Ein geschmackloser Musikschwärmer

Ein reicher Amerikaner reiste eines Tages nach Europa, um den berühmten belgischen Violinisten Eugene Ysaye (1858-1931) zu hören. Unglücklicherweise kam er einen Tag zu spät an. Trotzdem ließ er sich aber zu diesem Künstler führen und bat ihn, ihm ein auserwähltes Stück zu spielen, wobei er willig war, viel dafür zu bezahlen. Ysaye erfüllte diesen Wunsch und fragte seinen Gast dann, ob es ihm gefallen habe. Letzterer antwortete:
»Dies tut nichts zur Sache. Die Hauptsache ist, dass ich sagen kann: Ich habe das Stück von Ihnen selbst gehört!«
Findet man solchen Snobismus nicht auch oft bei den Gläubigen? Man muss diesen großer Prediger gehört und jener Evangeliums-Großkundgebung beigewohnt haben! - Aber nun, was hat sich geändert? Was hat man dabei an geistlichem Wert gewonnen? Hat man bloß viel Neues zu erzählen?

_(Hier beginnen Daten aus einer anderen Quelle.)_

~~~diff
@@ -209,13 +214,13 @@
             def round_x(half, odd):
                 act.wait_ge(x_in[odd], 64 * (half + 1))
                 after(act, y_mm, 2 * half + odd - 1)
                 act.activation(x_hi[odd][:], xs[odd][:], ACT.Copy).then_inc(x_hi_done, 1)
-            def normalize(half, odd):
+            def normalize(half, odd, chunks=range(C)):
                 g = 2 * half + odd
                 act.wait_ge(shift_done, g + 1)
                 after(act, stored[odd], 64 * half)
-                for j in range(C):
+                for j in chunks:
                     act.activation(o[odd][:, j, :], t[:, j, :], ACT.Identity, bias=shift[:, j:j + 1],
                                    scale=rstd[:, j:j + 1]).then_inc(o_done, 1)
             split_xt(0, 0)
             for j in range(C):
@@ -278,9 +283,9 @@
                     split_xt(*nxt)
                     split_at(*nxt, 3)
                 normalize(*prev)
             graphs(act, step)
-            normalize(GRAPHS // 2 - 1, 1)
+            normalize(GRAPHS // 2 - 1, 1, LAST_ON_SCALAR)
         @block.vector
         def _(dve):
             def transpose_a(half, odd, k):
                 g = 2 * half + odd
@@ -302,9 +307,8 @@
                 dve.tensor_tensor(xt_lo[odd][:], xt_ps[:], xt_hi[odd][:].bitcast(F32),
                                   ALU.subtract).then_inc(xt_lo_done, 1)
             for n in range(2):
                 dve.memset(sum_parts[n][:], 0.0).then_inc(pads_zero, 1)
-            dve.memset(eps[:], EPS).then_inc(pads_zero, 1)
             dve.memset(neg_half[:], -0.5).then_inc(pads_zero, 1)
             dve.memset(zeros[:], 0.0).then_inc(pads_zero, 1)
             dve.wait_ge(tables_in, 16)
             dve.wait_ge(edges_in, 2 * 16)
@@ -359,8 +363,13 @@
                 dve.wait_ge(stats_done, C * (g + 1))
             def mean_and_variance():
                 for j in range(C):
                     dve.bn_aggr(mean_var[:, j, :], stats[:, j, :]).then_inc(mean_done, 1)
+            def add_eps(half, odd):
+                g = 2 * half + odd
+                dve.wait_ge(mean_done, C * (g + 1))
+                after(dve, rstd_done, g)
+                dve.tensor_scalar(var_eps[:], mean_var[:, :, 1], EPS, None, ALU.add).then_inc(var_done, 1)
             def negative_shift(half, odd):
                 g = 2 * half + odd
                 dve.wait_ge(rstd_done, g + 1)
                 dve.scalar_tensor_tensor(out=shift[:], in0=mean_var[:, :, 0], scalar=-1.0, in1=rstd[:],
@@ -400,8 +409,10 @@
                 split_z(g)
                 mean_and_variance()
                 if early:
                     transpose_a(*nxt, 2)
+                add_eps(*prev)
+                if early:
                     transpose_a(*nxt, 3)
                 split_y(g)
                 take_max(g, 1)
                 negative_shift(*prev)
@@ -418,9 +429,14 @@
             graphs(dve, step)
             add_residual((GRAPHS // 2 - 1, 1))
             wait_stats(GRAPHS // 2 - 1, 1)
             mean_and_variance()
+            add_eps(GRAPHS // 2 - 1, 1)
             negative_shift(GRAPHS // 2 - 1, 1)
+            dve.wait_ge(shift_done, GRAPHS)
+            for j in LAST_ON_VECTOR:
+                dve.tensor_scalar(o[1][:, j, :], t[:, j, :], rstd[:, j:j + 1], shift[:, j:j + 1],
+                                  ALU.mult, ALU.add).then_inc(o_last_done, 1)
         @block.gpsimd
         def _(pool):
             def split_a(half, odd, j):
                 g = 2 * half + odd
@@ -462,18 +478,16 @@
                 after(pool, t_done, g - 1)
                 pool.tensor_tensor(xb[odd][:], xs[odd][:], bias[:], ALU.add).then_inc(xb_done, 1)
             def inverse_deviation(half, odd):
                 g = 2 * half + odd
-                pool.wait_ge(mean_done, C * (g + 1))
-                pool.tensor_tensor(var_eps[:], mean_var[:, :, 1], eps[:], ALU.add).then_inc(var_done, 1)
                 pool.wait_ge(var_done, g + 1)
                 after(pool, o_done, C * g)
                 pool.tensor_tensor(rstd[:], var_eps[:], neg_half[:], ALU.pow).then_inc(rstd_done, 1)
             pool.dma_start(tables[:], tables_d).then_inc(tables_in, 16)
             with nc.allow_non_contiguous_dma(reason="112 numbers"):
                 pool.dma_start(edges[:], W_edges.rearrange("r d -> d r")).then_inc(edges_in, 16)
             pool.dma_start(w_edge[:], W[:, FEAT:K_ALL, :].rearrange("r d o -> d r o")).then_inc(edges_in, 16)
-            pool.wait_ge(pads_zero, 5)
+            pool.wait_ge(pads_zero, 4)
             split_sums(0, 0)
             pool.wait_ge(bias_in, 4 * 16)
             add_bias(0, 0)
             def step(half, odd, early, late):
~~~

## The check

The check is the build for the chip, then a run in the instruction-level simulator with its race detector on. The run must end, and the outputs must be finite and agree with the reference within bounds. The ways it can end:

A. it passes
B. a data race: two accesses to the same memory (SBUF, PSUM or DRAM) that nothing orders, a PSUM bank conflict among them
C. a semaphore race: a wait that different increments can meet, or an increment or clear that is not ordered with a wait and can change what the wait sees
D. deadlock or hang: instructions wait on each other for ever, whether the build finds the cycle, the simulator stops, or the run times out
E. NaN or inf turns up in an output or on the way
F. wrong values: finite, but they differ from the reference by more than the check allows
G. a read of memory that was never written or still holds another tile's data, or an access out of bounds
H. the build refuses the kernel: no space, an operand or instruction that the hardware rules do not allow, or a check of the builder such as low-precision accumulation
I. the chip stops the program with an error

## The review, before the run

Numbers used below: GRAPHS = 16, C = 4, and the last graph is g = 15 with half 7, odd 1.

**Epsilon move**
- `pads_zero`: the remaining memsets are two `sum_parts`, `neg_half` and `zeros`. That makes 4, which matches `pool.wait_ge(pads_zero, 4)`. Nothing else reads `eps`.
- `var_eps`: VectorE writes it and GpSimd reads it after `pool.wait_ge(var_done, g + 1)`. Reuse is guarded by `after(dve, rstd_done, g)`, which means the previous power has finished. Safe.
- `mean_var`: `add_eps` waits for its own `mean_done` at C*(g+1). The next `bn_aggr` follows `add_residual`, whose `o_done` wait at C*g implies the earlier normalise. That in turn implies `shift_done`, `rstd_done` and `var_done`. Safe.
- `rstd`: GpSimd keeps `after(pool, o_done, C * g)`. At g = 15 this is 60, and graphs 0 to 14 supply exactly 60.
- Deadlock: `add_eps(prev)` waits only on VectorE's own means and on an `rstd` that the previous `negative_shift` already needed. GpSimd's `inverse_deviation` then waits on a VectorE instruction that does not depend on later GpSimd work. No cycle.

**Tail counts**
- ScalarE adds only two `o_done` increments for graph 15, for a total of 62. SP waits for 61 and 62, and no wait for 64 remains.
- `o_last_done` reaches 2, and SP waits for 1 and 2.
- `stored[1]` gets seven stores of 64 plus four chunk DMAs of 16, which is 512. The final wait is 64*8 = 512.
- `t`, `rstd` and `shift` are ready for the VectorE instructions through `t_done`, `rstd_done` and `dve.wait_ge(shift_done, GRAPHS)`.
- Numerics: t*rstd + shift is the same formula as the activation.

Ist man sich bewusst, dass solches Vagantentum recht große Gefahren in sich birgt? Wie viele sind dabei schon unbemerkt auf falsche Lehren hereingefallen und schließlich zeitlebens nicht mehr aus ihrem elenden und ins Verderben führenden Irrtum herausgekommen. - Welche Tragik!
Geben wir darum acht, dass wir das Evangelium nicht in dem Sinn und Geist hören wie dieser Musikschwärmer oder, wie man heute sagen würde, dieser Fan jenes berühmten belgischen Künstlers!